Similarly, we see innovation-focused, outcomes-aligned relationships between health systems and vendors as the evolutionary next step in creating sustainable value in a highly unstable market. An outcomes relationship enables true risk-sharing. Success comes from achieving mutually agreed-upon financial, quality, and patient experience metrics, where the two organizations are co-resourced and co-governed to ensure they have shared objectives and both have a meaningful stake in achieving organizational success.

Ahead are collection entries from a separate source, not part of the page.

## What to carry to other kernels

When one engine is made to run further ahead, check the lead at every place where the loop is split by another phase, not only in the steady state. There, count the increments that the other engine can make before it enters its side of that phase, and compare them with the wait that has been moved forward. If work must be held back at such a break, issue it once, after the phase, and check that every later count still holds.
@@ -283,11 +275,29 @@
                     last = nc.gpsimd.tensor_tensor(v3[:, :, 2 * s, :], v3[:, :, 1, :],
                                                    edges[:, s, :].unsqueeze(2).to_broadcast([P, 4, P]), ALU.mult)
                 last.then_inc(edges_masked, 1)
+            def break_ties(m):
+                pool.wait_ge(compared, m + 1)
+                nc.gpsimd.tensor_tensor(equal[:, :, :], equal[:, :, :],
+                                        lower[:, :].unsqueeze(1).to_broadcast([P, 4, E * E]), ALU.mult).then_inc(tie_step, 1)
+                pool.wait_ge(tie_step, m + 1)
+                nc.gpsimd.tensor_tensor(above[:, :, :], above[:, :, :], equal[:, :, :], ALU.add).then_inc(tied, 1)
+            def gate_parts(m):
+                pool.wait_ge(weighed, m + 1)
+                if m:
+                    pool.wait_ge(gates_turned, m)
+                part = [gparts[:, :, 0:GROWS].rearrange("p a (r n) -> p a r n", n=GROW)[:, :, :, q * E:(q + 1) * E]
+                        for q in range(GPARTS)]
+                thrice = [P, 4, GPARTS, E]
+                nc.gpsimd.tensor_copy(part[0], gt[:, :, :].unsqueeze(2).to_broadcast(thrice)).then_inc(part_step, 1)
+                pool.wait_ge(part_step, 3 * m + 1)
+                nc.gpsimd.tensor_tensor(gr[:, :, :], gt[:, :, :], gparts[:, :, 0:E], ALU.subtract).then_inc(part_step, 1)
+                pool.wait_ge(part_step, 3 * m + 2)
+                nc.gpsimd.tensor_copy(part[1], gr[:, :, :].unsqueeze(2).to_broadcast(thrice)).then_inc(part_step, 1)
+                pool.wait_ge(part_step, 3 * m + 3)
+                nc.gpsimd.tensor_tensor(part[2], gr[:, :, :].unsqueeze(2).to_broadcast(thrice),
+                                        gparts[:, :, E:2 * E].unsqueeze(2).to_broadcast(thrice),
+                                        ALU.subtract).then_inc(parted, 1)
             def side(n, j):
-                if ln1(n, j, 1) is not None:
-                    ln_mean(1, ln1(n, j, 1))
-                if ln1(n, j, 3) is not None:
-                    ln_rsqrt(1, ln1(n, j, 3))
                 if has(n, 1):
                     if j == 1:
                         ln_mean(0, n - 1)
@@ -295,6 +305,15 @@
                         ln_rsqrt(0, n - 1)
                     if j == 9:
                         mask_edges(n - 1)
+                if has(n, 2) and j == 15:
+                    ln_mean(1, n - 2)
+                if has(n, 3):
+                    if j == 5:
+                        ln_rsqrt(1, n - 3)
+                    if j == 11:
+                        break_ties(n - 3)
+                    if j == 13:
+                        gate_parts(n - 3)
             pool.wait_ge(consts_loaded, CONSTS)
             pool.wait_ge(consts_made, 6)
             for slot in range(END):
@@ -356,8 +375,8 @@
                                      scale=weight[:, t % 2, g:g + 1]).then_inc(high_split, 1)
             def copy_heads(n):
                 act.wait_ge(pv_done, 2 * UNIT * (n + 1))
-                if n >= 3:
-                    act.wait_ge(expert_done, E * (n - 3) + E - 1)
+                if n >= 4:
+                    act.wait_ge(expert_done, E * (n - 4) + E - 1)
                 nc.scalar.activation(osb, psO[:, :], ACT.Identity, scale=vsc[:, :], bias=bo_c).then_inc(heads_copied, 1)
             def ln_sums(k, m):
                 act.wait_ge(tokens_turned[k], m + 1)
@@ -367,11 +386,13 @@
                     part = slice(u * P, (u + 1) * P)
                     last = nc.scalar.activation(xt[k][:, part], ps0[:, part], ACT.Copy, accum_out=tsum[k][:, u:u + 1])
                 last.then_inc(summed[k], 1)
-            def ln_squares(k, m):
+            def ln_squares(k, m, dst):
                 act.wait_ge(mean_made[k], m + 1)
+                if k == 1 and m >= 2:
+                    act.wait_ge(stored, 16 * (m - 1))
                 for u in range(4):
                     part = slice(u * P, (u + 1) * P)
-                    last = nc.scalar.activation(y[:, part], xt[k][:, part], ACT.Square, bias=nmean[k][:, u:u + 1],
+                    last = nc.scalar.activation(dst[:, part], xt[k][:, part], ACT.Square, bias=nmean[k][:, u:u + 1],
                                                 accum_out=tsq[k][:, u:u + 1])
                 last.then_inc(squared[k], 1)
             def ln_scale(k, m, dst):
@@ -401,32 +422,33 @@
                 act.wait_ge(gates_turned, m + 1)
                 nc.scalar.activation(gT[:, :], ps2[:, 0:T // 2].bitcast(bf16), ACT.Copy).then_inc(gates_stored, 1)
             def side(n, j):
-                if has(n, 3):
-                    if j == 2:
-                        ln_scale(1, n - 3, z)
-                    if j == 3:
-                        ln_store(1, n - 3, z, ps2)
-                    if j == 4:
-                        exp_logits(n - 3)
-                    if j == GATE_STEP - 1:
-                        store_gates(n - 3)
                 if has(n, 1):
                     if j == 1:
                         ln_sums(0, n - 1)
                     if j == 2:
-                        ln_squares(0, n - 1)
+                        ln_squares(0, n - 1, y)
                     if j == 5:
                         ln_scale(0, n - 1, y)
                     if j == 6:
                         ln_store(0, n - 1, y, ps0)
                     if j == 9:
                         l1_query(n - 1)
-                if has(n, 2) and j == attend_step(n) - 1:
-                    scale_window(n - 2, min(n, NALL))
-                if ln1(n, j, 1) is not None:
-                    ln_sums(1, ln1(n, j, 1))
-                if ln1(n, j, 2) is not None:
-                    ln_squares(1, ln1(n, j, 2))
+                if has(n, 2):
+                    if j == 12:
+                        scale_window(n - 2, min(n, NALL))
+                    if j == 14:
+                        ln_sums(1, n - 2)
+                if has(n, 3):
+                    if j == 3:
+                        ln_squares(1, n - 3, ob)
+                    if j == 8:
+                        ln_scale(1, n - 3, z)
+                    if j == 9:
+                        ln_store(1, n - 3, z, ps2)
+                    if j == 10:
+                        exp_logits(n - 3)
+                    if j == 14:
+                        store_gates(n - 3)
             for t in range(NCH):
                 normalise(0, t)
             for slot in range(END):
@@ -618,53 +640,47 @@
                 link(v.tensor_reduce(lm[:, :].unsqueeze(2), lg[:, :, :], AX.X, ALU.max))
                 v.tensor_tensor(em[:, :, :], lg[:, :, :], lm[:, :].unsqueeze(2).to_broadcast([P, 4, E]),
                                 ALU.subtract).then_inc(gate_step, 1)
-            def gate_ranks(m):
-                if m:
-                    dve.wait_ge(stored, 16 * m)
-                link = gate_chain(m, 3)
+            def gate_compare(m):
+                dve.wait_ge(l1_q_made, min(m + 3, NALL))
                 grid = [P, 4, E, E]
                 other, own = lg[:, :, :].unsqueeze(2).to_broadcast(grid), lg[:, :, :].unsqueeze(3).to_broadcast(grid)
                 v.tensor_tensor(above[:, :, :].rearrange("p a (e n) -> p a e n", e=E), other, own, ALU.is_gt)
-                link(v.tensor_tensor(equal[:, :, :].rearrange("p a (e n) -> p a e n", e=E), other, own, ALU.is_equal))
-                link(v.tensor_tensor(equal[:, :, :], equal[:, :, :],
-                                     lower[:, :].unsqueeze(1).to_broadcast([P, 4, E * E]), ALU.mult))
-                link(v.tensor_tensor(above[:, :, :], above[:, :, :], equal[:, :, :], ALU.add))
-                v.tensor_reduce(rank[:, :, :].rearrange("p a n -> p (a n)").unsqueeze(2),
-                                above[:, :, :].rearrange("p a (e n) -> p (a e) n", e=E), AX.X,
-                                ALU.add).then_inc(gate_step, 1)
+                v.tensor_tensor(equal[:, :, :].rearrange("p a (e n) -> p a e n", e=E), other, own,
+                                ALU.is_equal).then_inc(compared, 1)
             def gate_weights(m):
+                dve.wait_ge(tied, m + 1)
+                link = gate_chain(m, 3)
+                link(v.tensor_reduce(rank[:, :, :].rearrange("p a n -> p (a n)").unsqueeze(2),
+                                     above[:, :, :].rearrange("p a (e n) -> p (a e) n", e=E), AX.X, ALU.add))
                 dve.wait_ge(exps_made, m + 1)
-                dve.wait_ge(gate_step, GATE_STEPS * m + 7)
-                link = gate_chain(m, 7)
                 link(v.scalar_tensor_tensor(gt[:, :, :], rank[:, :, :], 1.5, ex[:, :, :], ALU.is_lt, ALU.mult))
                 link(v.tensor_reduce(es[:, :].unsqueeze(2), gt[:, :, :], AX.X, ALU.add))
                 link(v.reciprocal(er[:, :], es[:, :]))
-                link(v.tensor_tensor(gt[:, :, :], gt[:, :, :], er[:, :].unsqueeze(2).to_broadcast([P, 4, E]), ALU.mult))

Core competency, outsource, partner—or avoid. As healthcare executives contemplate their business strategies, they must manage countless competing priorities and external pressures to service their mission, communities, and employees while remaining good financial stewards of their resources. They constantly face decisions around core competencies and objectives regarding matters such as employing versus affiliating with physicians, buying versus renting, and going it alone versus partnering to deliver post-acute care. In other industries, non-core functions are more often outsourced and strategic actions like divestitures, and partnership agreements are commonplace. In health care, however, we see a growing trend for executives to succeed based on saying “no” and making tough choices on things they have not considered before. Although decisions whether to insource or outsource are complex in health care and the results often not popular, such decisions must be made. Staying true to the organization’s strategy and missions will be critical when making these tough choices.

Looking Ahead

Health care’s evolution over the past decade has been astounding, but even more amazing changes lie ahead, with the focus on delivering precision health, building world-class operations, and delivering care as cost effectively and safely as possible. More progressive healthcare organizations are seeking out and adapting strategic approaches, tools, and technologies that have proven successful in other sectors and using them to thoughtfully redesign or supplant legacy processes that are no longer working. Innovation that is both deliberate and disruptive is essential to transforming healthcare.


Geoff Martin is a managing partner and COO of GE Healthcare Partners, Chicago.

Footnotes

a. Institute of Medicine (US) Roundtable on Evidence-Based Medicine, Yong P.L., Saunders R.S., Olsen L.A., eds., The Healthcare Imperative: Lowering Costs and Improving Outcomes: Workshop Series Summary. National Academies Press National Academy of Sciences, 2010.

b. Singhal, S., and Coe, E., “The Next Imperatives for U.S. Healthcare,” McKinsey, November 2016.